Путник. гл. 19

                На негнущихся ногах Сербин подошел к Фросе и, взяв ее за руку, повел в горницу.

                Иван Лукич и все трое братьев Фросеньки восседали за обеденным столом в напряжении, в ожидании конца разговора Путника с военными. Из спальни родителей доносились всхлипывания и тихие причитания матери Фроси – тети Лизы, как называл ее Путник.

                - Иван Лукич, - прокашлявшись, торжественно начал Сербин… и осекся. И вдруг сказал тихо и просто, - Благословите нас и обвенчайте в воскресенье. Хочу, чтоб Фросенька меня ждала супругой, пред Богом венчанной. Я тогда точно знать буду, что живым ворочусь к ней. Скоро!

                - Ох, Леонид! Боялся я за тебя! – хрипло сказал Иван Лукич. – А как увидал, что вскочил ты со скамьи… Ну, все, думаю – голыми руками зараз порвет и Димку и того военного, что с им прикатил! Бог беду отвел, знать, и от тебя и от всего семейства нашего. Ибо и мы все пострадали бы, коль тронул бы ты власть эту бесовскую… - Он истово трижды перекрестился. Все братья поднялись и тоже трижды осенили себя крестным знамением…

                - А к свадьбе, Леонид, в общем-то, все и готово. Ждали мы этого дня, хоть и знаем, что за путь тебе уготован. Да, ведь ты не угомонишься, пока свои дела не сделаешь! Что же, принимаем тебя таким, каков ты есть! Вот только платье свадебное еще не пошил Изя. Говорит, материал сложный, этот атлас твой заморский. Но ничего, потороплю – успеет к воскресенью. Выходи, мать! - вдруг гаркнул он так, что в буфете задрожали стаканы. – Выходи, старая, накрывай на стол!

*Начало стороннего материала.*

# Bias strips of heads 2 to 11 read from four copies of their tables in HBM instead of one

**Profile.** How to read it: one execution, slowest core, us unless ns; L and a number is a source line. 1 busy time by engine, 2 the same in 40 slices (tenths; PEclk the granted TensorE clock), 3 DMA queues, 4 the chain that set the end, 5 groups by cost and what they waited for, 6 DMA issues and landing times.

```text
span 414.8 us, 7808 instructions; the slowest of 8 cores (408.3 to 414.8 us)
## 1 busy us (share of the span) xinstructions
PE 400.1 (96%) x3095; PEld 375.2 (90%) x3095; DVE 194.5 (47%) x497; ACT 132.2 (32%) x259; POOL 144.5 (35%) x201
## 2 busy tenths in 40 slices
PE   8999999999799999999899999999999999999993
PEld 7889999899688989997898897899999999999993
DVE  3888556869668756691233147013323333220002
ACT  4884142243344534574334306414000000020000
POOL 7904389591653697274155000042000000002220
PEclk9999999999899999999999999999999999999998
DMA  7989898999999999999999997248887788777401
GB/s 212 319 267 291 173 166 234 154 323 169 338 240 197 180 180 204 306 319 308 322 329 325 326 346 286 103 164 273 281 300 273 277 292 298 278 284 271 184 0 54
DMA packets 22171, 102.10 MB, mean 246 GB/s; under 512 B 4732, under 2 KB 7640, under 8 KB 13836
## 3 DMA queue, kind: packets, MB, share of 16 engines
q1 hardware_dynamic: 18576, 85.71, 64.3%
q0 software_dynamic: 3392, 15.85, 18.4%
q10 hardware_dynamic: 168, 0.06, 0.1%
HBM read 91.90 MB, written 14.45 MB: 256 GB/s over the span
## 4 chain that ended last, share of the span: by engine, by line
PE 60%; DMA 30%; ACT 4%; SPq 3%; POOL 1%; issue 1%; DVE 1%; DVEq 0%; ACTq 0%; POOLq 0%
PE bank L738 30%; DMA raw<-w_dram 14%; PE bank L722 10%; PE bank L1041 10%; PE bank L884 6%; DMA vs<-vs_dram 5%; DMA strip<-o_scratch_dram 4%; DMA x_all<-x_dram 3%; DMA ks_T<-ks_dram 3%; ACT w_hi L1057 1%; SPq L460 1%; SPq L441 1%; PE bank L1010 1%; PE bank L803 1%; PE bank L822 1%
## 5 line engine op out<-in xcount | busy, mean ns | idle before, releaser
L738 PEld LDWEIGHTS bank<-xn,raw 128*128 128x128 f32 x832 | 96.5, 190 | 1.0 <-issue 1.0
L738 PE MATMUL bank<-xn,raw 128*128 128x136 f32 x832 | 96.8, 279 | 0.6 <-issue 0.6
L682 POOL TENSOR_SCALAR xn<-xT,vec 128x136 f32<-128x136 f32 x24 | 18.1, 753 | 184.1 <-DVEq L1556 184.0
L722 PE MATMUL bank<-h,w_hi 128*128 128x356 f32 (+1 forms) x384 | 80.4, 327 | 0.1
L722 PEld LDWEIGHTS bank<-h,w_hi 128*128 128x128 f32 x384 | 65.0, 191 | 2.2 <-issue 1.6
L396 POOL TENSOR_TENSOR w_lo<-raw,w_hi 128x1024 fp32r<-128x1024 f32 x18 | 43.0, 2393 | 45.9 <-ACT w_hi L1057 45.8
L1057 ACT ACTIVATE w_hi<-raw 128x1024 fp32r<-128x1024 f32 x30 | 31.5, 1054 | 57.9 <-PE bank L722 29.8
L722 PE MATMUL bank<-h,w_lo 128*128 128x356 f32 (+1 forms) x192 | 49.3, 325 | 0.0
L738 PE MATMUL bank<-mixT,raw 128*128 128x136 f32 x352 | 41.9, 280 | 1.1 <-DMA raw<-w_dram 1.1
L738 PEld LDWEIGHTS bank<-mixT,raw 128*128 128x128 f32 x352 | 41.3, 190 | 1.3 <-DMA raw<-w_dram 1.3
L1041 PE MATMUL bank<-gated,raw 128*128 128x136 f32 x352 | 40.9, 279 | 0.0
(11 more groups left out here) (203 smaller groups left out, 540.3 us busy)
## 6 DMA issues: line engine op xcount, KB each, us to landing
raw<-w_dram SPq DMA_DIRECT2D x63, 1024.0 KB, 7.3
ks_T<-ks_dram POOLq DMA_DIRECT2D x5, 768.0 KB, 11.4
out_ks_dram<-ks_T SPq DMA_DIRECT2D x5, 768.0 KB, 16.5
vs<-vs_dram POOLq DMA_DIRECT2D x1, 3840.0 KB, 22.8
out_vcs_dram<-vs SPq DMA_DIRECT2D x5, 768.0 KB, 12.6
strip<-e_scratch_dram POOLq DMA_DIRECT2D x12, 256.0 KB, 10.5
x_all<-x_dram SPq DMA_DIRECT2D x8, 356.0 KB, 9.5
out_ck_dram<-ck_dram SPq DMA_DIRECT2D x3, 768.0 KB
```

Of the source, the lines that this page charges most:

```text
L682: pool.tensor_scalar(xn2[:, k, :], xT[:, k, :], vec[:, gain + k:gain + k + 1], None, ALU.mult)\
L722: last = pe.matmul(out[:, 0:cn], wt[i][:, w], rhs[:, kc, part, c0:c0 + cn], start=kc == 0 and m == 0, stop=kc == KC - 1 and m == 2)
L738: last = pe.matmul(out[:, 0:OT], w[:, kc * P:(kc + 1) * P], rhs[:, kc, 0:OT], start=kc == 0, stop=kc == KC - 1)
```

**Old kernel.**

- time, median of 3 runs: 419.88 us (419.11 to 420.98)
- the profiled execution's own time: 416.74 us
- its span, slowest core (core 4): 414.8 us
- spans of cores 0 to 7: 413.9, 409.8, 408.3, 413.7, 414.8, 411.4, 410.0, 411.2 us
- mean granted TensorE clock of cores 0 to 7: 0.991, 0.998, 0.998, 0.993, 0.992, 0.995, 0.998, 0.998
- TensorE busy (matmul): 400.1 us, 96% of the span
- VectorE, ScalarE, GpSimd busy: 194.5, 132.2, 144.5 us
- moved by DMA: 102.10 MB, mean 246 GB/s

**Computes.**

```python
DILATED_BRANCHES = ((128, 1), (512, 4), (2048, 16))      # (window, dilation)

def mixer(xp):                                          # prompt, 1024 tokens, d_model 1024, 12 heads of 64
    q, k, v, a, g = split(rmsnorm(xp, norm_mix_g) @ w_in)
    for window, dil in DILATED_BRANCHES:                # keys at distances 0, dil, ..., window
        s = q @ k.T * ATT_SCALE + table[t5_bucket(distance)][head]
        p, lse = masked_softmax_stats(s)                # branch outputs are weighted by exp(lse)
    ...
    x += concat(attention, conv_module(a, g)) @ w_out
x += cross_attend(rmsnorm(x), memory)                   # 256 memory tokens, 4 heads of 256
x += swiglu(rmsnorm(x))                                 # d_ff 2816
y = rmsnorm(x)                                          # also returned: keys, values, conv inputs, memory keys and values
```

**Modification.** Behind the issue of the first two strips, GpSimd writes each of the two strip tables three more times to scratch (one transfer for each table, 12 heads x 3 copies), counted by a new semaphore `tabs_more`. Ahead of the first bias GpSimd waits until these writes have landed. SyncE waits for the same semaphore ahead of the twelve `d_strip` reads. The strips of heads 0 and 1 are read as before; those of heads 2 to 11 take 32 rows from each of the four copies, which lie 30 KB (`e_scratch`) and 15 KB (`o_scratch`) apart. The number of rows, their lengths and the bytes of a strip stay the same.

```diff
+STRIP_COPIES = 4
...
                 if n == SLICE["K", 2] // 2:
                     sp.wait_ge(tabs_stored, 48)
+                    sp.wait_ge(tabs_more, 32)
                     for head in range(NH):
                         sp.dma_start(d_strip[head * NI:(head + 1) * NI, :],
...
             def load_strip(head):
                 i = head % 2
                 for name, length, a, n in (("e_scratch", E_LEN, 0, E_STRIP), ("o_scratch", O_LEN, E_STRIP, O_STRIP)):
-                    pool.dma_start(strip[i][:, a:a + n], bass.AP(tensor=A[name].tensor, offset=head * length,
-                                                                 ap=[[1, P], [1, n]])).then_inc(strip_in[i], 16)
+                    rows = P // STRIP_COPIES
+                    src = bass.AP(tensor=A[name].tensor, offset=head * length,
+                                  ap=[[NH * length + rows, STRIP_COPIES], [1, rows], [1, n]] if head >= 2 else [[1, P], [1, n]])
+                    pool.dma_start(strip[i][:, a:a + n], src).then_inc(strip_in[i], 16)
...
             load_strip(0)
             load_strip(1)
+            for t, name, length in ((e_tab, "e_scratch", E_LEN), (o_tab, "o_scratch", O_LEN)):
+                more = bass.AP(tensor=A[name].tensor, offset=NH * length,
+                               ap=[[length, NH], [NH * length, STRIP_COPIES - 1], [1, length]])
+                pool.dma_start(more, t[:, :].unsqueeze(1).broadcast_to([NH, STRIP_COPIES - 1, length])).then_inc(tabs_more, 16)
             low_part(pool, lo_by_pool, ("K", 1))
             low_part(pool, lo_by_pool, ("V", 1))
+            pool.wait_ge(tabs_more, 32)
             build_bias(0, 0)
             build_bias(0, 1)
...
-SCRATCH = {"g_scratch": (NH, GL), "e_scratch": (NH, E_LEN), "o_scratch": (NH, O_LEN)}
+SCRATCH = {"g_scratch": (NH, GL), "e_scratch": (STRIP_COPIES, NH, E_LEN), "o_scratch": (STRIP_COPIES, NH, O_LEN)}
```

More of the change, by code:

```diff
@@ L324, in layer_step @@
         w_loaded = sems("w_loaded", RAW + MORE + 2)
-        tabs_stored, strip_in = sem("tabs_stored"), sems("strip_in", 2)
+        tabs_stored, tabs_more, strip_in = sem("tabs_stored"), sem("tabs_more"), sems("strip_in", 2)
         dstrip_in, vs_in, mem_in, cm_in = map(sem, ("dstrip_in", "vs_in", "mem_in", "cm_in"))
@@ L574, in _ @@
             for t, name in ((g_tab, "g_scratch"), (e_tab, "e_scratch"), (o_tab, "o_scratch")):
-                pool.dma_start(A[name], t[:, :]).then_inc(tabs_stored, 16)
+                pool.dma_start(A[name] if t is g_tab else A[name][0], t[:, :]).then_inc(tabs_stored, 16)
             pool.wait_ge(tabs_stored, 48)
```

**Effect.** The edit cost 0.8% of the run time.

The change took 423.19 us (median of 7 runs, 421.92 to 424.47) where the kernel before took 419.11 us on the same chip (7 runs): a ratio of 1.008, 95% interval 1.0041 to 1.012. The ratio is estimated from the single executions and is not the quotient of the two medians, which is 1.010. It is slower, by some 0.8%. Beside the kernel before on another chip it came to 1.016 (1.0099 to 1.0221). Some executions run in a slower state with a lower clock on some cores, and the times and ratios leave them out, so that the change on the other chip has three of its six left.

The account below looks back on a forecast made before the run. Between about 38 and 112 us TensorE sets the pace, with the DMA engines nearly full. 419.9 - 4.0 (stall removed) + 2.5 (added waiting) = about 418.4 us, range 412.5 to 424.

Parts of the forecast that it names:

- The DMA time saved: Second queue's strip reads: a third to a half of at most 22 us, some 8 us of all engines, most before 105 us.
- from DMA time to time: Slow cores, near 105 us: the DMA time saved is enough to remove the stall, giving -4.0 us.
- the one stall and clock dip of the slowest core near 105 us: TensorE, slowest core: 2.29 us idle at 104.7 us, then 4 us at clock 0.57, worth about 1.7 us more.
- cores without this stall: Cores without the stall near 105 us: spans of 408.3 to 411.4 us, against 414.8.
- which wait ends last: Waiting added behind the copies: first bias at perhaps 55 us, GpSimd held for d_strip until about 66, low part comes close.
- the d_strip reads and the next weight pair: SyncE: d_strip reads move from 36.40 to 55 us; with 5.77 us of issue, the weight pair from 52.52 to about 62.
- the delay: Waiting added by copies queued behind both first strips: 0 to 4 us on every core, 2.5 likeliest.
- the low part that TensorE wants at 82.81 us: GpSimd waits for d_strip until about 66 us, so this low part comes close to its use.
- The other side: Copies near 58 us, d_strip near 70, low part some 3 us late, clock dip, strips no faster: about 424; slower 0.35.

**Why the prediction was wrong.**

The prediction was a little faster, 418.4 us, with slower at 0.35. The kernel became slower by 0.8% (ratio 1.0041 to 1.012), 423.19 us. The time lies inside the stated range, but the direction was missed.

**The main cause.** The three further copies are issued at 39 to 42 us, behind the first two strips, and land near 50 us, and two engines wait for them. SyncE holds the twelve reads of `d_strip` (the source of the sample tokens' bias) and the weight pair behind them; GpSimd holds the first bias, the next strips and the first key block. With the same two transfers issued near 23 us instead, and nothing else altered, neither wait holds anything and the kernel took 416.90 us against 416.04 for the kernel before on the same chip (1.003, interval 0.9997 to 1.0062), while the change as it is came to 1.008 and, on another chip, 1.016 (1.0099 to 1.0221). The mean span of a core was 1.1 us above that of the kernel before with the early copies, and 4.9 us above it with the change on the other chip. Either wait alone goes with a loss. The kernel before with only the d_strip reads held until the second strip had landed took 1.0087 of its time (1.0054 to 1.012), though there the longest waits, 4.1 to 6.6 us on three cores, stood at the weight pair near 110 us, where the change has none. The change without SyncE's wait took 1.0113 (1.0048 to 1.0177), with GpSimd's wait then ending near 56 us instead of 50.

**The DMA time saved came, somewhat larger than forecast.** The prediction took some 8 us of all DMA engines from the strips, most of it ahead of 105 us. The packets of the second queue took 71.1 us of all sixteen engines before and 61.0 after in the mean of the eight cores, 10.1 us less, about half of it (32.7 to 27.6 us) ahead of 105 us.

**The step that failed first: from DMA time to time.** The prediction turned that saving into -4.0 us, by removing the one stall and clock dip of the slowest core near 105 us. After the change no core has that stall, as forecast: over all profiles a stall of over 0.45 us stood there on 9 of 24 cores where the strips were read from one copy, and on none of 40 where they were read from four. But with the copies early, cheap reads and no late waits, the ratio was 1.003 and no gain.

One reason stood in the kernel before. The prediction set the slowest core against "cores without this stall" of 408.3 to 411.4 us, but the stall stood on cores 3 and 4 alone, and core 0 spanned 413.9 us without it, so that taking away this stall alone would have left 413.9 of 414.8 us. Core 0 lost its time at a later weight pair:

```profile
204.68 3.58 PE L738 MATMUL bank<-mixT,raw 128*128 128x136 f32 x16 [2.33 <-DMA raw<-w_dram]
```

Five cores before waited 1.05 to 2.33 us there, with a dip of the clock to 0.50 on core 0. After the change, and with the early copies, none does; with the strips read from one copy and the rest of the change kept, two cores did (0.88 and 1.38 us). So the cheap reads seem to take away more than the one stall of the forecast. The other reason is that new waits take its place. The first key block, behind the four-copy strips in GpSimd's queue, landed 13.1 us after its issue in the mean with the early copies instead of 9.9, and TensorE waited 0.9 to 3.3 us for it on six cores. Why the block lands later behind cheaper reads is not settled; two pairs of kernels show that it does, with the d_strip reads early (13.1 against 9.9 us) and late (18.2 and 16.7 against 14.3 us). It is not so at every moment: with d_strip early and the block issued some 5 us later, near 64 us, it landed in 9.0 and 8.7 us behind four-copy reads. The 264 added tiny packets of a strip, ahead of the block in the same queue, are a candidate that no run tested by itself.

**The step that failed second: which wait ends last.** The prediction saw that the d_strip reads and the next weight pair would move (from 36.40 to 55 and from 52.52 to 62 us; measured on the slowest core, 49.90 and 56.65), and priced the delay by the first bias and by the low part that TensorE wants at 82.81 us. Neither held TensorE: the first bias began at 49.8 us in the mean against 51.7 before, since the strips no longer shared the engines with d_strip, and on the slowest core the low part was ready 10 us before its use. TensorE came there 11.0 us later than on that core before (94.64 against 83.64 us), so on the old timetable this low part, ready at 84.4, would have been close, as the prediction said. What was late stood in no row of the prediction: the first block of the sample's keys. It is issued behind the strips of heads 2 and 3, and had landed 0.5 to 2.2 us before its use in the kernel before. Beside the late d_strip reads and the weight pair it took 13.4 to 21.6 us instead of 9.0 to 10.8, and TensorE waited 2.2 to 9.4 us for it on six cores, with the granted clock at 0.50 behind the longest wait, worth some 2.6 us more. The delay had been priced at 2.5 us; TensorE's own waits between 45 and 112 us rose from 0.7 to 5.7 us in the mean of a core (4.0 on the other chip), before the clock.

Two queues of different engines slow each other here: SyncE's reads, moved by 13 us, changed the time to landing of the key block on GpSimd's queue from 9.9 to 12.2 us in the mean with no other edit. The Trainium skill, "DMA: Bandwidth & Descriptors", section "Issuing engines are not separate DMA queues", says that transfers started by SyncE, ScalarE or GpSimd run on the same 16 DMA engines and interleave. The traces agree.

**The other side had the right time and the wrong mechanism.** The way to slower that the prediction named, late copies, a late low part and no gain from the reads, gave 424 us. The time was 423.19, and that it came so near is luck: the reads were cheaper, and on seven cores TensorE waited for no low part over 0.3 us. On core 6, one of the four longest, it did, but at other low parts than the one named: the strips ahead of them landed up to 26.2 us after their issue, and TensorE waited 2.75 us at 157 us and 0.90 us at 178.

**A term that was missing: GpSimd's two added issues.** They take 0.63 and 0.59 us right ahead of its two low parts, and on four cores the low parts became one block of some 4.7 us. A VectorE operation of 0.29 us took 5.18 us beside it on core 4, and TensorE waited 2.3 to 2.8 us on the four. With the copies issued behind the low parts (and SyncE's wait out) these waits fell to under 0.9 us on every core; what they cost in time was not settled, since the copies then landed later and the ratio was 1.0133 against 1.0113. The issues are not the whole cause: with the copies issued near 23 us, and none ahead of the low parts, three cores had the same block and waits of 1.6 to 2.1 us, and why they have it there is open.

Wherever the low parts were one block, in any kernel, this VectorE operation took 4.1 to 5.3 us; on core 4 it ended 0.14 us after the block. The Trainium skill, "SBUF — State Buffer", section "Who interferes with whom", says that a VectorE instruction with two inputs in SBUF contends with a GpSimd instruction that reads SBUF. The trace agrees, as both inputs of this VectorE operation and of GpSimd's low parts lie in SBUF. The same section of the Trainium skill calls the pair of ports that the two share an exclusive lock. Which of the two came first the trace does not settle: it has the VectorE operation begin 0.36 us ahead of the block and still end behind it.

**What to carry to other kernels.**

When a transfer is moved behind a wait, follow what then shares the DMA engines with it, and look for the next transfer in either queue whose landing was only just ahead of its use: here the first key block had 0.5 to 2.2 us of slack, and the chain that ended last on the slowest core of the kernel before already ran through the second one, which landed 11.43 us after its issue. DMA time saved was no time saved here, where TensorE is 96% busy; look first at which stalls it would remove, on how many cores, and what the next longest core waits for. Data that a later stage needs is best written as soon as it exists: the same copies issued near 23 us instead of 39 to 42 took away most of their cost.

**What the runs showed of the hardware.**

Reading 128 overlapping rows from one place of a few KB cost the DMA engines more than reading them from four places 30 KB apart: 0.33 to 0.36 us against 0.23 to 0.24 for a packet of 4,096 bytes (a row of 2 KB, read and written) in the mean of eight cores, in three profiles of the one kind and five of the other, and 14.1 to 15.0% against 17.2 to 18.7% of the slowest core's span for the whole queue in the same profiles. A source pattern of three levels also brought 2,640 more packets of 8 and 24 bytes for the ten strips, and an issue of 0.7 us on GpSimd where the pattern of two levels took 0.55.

Просватали мы нашу девочку!

                После праздничного обеда ушли Иван Лукич с Леонидом в сад и присели под яблоньку.

                - Ну, учить тебя – только портить! – сказал отец Фроси. – Ты уж столько перевидал, что мне и в самом страшном сне не приснится. Об одном тебя прошу: смирись! Не победить эту власть ни сегодня, ни завтра, ни через пятьдесят лет. Ибо на крови она замешана и великой кровью держится. Сколь судеб перемолола, столько еще перемелет, не подавится. Человек для нее – тьфу, ништо! А мне Фросенька моя дорога! Жизнь положу за свою кровиночку, только бы Господь малую толику счастья ей даровал… Сбереги её, Леонид! Схорони от злых напастей и дел черных. Внучков нарожайте, чтоб жизнь постылую да старость мою скрасили… Прошу, сынок, не дай моей доньке сгинуть в этой жизни! – Старик смахнул слезу из края глаза.
 
                - Сберегу, отец, не сомневайся! – твердо сказал Леонид. – Не лежит душа у меня к новой власти, ой, не лежит! Но слова отшельника лесного помню: «другой не будет». А, значит, с этой придется мириться и жить… Переборю себя, что ж делать. Ради семьи, ради детишек наших будущих переборю… За них биться буду, сколько Господь мне жизни положит…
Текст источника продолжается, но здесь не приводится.